# WHAT IS NEEDED
Please write out the data that follows, word for word.

Source records
######
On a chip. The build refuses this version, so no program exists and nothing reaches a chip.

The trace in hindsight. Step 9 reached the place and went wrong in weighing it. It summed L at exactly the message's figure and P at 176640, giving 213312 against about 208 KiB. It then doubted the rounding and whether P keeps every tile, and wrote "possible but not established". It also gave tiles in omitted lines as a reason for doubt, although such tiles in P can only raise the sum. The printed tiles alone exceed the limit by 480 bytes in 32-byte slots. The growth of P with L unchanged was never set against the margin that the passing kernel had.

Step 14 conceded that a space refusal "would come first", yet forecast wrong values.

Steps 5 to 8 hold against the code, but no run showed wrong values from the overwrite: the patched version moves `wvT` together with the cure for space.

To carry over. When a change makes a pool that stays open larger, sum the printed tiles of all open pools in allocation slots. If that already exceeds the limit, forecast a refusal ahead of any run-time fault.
######
# ANSWER AREA
On a chip. The build refuses this version, so no program exists and nothing reaches a chip.

The trace in hindsight. Step 9 reached the place and went wrong in weighing it. It summed L at exactly the message's figure and P at 176640, giving 213312 against about 208 KiB. It then doubted the rounding and whether P keeps every tile, and wrote "possible but not established". It also gave tiles in omitted lines as a reason for doubt, although such tiles in P can only raise the sum. The printed tiles alone exceed the limit by 480 bytes in 32-byte slots. The growth of P with L unchanged was never set against the margin that the passing kernel had.

Step 14 conceded that a space refusal "would come first", yet forecast wrong values.

Steps 5 to 8 hold against the code, but no run showed wrong values from the overwrite: the patched version moves `wvT` together with the cure for space.

To carry over. When a change makes a pool that stays open larger, sum the printed tiles of all open pools in allocation slots. If that already exceeds the limit, forecast a refusal ahead of any run-time fault.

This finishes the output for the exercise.